Menariknya, produk dibuat dari bahan alami seperti benang katun dan pewarna alami—mulai dari indigofera, secang, hingga tingi. Selain itu, desain dibuat mandiri sehingga punya ciri khas kuat di pasar.
ADVERTISEMENT

SCROLL TO RESUME CONTENT
Tak berhenti di produksi, Sedhah juga aktif menggelar kelas kerajinan gratis bagi perempuan dan anak-anak.
Lewat program ini, keterampilan warga meningkat. Di saat yang sama, kreativitas mereka ikut berkembang.
Langkah ini sekaligus memperkuat visi Sedhah: membangun harmoni sosial lewat seni.
Go Digital, Produk Tembus Hingga Papua
Untuk memperluas pasar, Sedhah Corner memanfaatkan platform digital seperti Instagram, TikTok, dan Shopee.
Strategi ini terbukti ampuh. Bahkan, fitur live di TikTok mampu menjangkau pembeli hingga Merauke, Papua Selatan.
Artinya, UMKM lokal kini bisa bersaing di pasar nasional berkat digitalisasi.
Meski tumbuh, Sedhah mengakui tantangan tetap ada.

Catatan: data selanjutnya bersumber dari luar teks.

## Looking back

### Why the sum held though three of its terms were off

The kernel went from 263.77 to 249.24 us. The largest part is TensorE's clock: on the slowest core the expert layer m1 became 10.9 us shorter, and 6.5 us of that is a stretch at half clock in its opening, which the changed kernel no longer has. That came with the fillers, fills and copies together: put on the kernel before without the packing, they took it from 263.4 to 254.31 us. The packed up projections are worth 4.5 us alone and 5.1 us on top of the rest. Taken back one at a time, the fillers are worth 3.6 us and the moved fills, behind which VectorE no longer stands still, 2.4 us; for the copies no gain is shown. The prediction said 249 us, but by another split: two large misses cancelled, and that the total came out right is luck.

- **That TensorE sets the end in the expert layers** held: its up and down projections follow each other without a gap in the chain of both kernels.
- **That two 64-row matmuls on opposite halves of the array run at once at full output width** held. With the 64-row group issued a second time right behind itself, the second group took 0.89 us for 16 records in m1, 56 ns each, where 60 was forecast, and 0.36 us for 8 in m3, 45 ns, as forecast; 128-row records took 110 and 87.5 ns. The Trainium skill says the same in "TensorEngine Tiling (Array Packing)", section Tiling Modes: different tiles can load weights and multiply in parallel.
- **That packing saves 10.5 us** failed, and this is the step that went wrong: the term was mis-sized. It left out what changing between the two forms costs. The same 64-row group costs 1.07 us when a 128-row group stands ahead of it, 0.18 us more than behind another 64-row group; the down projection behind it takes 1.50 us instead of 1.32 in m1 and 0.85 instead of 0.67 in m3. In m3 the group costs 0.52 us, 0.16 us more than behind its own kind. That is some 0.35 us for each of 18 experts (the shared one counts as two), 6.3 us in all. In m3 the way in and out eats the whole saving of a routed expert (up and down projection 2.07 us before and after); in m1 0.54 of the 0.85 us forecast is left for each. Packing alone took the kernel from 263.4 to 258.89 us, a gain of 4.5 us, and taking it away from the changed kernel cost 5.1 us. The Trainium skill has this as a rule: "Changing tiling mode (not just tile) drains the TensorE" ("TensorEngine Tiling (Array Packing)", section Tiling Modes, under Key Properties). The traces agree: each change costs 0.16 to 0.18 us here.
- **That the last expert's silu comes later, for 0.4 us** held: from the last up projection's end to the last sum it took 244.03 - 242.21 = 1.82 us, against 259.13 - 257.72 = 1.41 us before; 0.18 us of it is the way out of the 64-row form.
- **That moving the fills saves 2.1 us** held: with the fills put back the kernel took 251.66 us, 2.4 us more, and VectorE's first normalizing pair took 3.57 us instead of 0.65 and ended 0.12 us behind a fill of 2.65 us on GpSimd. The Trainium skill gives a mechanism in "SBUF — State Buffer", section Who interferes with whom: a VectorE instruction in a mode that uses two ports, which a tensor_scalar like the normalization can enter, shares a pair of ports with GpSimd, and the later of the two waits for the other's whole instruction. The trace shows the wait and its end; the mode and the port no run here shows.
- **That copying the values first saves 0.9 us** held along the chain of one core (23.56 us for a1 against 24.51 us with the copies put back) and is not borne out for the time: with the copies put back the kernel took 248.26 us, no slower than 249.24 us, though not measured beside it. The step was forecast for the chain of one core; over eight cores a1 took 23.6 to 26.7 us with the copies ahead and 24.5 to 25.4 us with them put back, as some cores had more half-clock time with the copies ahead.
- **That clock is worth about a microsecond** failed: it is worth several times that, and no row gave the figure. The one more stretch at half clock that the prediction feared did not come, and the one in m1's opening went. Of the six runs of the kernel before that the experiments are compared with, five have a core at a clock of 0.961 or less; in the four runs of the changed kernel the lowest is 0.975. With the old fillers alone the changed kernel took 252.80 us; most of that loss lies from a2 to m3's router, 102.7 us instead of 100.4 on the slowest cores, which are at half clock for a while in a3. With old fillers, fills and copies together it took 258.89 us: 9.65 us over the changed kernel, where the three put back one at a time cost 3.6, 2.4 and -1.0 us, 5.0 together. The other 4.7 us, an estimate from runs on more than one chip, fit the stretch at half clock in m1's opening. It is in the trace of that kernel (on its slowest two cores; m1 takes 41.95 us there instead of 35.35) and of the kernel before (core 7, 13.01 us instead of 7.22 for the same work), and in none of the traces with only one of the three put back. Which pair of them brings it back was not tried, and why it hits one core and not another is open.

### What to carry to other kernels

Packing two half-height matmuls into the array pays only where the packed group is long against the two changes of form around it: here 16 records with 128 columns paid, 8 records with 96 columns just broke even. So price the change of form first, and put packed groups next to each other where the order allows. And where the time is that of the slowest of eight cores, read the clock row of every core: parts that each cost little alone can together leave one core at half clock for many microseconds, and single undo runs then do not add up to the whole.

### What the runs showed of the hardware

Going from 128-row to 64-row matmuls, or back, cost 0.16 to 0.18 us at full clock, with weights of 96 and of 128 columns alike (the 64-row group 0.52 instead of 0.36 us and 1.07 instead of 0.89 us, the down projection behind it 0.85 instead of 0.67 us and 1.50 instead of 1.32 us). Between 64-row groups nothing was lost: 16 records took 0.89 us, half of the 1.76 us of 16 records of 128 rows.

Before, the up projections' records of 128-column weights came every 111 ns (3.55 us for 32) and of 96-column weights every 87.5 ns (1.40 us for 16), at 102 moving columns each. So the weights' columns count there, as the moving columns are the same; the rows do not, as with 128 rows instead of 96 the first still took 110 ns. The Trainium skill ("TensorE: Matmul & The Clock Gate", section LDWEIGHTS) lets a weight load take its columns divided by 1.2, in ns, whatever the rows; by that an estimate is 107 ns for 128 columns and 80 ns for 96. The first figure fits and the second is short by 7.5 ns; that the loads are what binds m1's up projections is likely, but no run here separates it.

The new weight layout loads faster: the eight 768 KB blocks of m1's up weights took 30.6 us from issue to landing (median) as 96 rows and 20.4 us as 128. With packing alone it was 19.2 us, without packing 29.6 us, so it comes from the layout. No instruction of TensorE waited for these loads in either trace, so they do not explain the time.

Persaingan makin ketat, sementara inovasi harus terus dijaga.
Selain itu, pengelolaan tim juga menjadi proses belajar penting dalam perjalanan bisnisnya.
Partisipasi dalam program Campuspreneur yang digelar Kementerian Perdagangan Republik Indonesia bersama Universitas Sebelas Maret pada 1–2 April 2026 jadi momentum besar.
Dari program ini, Sedhah mendapat insight baru soal branding dan penataan produk.
“Saya belajar soal desain dan penempatan label agar lebih terlihat,” katanya.
Siap Tembus Pasar Ekspor
Ke depan, Sedhah Corner membidik pasar internasional. Tak hanya ekspor, ia juga berharap produknya bisa menarik wisatawan asing datang ke Indonesia.
Sedah pun membagikan pesan penting bagi generasi muda: jangan takut memulai.
“Tidak perlu menunggu sempurna. Mulai saja, nanti berkembang di proses,” tegasnya.
Sementara itu, Rektor UNS, Hartono, menilai program Campuspreneur mampu melahirkan wirausaha muda.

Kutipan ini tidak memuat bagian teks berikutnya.